The U.S. and Natural Gas

It has been no secret that the U.S. is the largest consumer of a number of fossil fuels, dwarfing the intake of other nations around the globe. But the production of these commodities has been steadily rising, with the U.S. now king of the gas world. In 2011, the country produced 62.7 billion cubic feet per day (bcfd), a record figure. That record was shattered in 2012, when the U.S. showed 65.7 bcfd for the 12 month period, an increase of 4.8% from the prior year. That figure also accounted for approximately 20% of natural gas produced worldwide. For 2013, the U.S. is already on pace to show another production record.

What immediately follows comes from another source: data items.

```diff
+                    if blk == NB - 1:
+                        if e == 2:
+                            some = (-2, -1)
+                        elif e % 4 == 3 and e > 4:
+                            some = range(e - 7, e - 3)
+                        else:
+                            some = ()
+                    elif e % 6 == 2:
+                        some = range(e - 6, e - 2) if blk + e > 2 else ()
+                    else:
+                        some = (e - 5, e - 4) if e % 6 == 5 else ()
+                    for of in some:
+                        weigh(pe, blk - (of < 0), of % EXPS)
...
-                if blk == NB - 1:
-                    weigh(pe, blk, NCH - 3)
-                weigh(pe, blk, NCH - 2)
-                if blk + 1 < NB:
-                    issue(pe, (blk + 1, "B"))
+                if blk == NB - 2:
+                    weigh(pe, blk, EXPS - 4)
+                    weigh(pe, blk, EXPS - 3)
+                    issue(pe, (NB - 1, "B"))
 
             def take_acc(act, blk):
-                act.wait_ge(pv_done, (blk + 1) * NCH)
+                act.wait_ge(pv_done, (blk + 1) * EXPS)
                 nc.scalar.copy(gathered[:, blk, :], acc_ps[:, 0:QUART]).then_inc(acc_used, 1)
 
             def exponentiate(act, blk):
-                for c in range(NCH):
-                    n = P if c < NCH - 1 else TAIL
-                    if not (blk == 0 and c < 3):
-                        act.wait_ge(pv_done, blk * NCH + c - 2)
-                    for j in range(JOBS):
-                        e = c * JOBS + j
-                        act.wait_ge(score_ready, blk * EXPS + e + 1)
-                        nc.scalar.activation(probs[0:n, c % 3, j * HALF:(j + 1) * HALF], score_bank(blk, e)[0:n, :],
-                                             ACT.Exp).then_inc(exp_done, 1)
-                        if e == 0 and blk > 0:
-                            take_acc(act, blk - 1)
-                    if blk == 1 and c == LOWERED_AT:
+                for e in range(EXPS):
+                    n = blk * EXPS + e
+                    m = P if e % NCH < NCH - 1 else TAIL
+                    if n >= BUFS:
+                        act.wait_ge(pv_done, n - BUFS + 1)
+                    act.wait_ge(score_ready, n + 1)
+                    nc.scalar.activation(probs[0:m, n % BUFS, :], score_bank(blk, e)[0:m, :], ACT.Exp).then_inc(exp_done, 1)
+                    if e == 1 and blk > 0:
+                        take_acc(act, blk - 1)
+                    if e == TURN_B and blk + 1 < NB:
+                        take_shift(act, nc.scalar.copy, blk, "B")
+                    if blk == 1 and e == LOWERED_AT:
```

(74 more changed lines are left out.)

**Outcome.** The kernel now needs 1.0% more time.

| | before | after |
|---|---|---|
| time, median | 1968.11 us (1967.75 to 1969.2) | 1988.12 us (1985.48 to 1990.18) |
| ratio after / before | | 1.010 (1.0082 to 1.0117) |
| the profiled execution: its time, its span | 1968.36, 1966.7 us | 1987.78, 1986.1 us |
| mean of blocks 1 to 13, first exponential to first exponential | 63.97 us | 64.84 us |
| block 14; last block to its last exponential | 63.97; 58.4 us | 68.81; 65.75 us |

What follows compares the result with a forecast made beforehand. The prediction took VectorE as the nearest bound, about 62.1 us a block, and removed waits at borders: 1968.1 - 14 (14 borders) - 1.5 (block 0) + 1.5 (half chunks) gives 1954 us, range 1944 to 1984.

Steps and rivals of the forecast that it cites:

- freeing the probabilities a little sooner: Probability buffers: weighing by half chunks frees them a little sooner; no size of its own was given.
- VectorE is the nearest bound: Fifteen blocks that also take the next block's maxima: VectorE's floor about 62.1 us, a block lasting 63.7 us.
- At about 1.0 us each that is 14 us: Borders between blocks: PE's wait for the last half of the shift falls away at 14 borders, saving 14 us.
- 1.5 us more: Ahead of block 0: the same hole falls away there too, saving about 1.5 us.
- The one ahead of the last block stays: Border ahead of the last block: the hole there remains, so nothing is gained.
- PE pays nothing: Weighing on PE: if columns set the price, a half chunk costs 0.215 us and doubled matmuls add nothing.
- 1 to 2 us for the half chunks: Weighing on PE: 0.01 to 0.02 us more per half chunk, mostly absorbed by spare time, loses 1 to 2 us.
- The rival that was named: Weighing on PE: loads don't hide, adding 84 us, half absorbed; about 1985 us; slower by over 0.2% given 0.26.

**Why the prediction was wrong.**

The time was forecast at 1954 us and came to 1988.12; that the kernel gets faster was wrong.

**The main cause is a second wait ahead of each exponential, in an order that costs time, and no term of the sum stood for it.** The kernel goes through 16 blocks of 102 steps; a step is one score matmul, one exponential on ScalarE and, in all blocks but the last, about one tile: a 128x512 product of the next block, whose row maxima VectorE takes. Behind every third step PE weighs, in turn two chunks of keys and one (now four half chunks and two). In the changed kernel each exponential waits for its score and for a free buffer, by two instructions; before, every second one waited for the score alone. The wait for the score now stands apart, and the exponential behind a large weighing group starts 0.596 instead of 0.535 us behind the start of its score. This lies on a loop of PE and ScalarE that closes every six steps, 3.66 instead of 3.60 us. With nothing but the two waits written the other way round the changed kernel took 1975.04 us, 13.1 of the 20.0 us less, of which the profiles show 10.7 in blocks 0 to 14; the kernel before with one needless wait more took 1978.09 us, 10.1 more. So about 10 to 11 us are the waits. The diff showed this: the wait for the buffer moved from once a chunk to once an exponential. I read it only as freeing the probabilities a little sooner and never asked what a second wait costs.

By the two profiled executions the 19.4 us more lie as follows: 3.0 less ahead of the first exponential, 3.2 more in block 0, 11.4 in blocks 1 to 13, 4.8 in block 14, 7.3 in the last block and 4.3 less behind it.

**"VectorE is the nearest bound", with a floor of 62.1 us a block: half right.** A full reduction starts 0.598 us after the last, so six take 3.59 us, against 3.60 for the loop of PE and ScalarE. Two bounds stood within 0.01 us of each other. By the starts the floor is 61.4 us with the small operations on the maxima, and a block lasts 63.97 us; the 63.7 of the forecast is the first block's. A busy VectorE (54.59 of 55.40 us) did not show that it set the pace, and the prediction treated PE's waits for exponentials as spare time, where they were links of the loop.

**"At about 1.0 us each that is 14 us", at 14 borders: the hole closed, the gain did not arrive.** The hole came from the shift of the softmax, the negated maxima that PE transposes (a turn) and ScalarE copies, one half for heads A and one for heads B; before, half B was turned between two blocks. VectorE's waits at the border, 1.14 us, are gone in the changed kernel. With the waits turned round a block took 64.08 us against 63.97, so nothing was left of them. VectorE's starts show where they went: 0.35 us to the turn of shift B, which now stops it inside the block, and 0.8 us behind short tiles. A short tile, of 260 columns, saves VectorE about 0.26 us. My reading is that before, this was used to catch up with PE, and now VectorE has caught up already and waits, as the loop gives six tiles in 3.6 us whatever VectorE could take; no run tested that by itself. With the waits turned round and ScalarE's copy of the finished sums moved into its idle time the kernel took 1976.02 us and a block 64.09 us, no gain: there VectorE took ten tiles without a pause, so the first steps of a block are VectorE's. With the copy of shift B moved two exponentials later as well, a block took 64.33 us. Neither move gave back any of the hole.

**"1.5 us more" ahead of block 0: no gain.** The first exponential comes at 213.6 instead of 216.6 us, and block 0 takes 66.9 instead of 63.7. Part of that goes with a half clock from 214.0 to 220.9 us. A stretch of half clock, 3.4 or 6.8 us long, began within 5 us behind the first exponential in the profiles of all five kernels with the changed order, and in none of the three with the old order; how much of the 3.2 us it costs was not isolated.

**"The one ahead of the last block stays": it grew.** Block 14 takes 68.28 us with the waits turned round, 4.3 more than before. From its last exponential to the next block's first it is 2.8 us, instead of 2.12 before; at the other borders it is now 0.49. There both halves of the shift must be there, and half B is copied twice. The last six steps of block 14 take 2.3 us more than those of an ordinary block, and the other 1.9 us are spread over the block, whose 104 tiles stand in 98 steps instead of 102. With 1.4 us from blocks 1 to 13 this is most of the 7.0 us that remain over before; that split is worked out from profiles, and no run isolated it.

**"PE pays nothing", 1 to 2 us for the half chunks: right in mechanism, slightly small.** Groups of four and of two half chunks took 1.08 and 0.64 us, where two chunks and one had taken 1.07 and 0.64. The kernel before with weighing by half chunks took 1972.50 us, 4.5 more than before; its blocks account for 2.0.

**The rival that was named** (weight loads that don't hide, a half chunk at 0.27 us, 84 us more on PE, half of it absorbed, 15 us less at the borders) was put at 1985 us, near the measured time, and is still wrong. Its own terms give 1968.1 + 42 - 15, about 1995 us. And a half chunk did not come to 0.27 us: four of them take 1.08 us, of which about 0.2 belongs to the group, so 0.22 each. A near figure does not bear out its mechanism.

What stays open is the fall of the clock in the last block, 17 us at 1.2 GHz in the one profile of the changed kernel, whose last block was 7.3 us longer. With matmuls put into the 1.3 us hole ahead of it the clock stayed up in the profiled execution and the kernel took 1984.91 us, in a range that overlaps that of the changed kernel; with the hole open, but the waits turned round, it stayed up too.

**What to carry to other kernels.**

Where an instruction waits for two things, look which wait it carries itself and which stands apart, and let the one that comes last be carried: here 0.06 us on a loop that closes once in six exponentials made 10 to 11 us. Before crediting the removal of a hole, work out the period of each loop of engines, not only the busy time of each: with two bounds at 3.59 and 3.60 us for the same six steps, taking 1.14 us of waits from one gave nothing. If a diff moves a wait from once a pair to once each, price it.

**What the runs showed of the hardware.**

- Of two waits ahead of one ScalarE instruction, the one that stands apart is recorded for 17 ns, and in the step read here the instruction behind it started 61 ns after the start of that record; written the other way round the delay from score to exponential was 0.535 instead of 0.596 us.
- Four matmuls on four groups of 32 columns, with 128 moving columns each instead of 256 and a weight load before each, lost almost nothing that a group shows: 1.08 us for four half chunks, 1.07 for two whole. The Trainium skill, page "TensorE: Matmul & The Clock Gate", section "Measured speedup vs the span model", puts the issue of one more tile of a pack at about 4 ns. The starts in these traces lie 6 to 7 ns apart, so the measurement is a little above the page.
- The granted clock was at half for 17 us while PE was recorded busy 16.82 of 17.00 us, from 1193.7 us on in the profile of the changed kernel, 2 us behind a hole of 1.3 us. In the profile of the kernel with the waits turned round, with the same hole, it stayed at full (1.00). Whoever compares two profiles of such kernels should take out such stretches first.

Natural GasAs production has surged, prices for the commodity have been battered, keeping something of a ceiling on NG. While this has hurt some traders and bottom line revenues for major producers, it has translated into lower energy bills and more money in the pocket of the consumer. The excess in supply has also led to speculation that the U.S. will begin exporting NG to foreign countries as some of the price differentials have painted a prime opportunity [see also The Case Against Fracking].

Exporting Natural Gas

“US natural gas producers have begun eyeing these markets due to the large differential in price between US natural gas and LNG prices in certain countries” writes Robert Rapier. Rapier goes on to explain that transporting NG products overseas costs approximately $6/MMBtu. Last year saw a price difference between the U.S. and Japan of $14/MMBtu and $8/MMBtu for European markets, leaving plenty of room for U.S. producers to turn a handsome profit. Below, we outline some of the ways investors can make a play on U.S. production and the prospect of exporting NG in the near future:

  • ISE-Revere Natural Gas Index Fund (FCG): This ETF holds approximately two dozen natural gas producers in its portfolio, with 90% of them being based in the U.S. This will be a good diversified play for investors looking to take advantage of the movement as a whole.
  • Cheniere Energy (LNG): After a failed investment in an NG import facility plummeted its share price, this company received approval from the U.S. Department of Energy to convert to an export facility. Since then, the stock price has recovered quite nicely with considerable upside potential should LNG exports take off.
  • Exxon Mobil (XOM): The energy giant made the move to acquire XTO Energy in 2009. While it greatly boosted Exxon’s NG production, the low prices that soon followed hit the company hard. Should LNG exporting take off, Exxon has the potential to recover some of the losses the acquisition sparked and help the firm’s NG segment return to prosperity.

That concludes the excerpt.